現代の文明世界の原点に何があるかと考えた時に、何を想像できるでしょう。コンクリート、エンジン、インターネット……様々な名前が挙げられると思いますが、「ひずみゲージ」と答える方はなかなかいないと思われます。

バイオメカニズムとは

私たち人間を含め、あらゆる動物には特有の「形態・運動・情報・機能」が存在しています。これを総じて、現代の私たちは「機構(メカニズム)」と呼んでいます。この「メカニズム」を工学・医学・生物学などの方法で分析し、その分析結果を生活や社会で便利に使えるようなシステム・製品にするというのが、「バイオメカニズム」の本質です。このバイオメカニズムの代表格とも言うべきセンサ製品のひとつが、「ひずみゲージ」なのです。

ひずみゲージの歩み

この世界には、あらゆるシーンで「ひずみ(歪み)」が生じています。この「ひずみ」とは、「物体が外力の作用を受けた時に生まれる、形状や体積の変化」の事です。今、このような「ひずみ」を科学的に分析するセンサ装置は様々なものがありますが、その中でも特に歴史の厚いものが「ひずみゲージ」というセンサです。

「ひずみゲージ」が鮮やかに登場したのは、戦後間もない1947年(昭和22年)であったと言われています。

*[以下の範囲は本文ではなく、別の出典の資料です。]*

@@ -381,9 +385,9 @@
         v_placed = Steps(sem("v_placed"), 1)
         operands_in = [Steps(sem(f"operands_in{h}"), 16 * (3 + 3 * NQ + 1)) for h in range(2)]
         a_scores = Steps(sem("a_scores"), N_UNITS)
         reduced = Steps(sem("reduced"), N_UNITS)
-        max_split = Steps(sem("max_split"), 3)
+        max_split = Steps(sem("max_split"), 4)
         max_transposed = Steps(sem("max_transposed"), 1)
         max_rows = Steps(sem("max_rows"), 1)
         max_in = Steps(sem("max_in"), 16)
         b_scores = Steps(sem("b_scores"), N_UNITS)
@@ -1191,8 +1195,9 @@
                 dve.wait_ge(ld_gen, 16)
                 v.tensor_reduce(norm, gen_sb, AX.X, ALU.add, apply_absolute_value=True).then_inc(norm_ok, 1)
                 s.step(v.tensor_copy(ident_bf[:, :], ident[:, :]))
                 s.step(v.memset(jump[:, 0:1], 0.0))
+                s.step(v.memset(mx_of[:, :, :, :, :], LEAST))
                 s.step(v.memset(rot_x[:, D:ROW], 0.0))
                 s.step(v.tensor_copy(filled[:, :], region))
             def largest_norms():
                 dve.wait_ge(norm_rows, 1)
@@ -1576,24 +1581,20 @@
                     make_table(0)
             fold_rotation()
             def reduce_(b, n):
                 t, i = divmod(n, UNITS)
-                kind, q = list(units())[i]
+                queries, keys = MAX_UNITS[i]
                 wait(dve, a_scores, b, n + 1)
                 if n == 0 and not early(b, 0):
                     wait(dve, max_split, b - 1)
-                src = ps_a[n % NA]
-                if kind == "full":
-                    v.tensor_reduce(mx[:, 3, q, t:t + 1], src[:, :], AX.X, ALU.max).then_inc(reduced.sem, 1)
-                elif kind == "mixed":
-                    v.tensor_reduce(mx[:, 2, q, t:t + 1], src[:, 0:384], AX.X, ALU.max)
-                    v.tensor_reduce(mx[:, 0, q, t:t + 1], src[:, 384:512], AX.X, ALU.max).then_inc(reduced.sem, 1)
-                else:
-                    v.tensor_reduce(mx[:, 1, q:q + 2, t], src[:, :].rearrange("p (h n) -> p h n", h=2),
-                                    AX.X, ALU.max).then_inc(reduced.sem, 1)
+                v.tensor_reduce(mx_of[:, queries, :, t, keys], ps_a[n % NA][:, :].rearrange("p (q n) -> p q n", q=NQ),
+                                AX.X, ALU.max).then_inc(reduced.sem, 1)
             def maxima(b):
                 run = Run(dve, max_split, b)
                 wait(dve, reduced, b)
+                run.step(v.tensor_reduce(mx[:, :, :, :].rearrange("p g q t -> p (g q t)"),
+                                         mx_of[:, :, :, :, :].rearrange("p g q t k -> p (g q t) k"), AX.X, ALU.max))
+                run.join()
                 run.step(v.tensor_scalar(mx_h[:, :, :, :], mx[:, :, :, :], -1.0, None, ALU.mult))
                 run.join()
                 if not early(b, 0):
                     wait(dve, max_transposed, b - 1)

アメリカでは既に船舶・土木・航空鉄道といった大規模なインフラ分野で大活躍をしていた「ひずみゲージ」が日本に持ち込まれ、瞬く間に工業界へ浸透する事になったのです。この「ひずみゲ―ジ」が特に活躍した分野が、「強度実験」でした。

かつては「強度」、今は「負荷」

「モノに力を加えると、モノはどう変化するか」という点を数値的に把握できる「ひずみゲージ」の力は、重工業において「強度」を計測する技術として大いに重宝されています。圧縮・引っ張り・曲げなどの力を加えた際の変化量を計測出来るからです。

そしてまた、現在では新たに看護師・介護士といった医療分野からの注目も高まっています。患者様や高齢者を支える際、人の身体にどのような「負荷」が掛かっているのかを計測する際に使われるのです。今後は「強度」「負荷」双方の計測を必要とするロボティクスの分野にも、「ひずみゲージ」は大きな存在感を示すに違いありません。

また最近はメーカーのみならず、「Arduino(アルドゥイーノ)」のような自作電子工作モジュールを使い、個人でこうしたセンサ技術を使って何かを創作・実験してみようという気風も生まれています。「ひずみゲージ」を購入できるサイトとしては、「RS社」が有名です。その他、RS社サイトではユニバーサル基盤などの取り扱いも充実しています。

まとめ

科学の発展に力強く寄与して来た、「モノの変化」を捉える「ひずみゲージ」の力。このセンサ装置はこれまでと同様に、これから先の未来でも大きな存在感を示し続けるでしょう。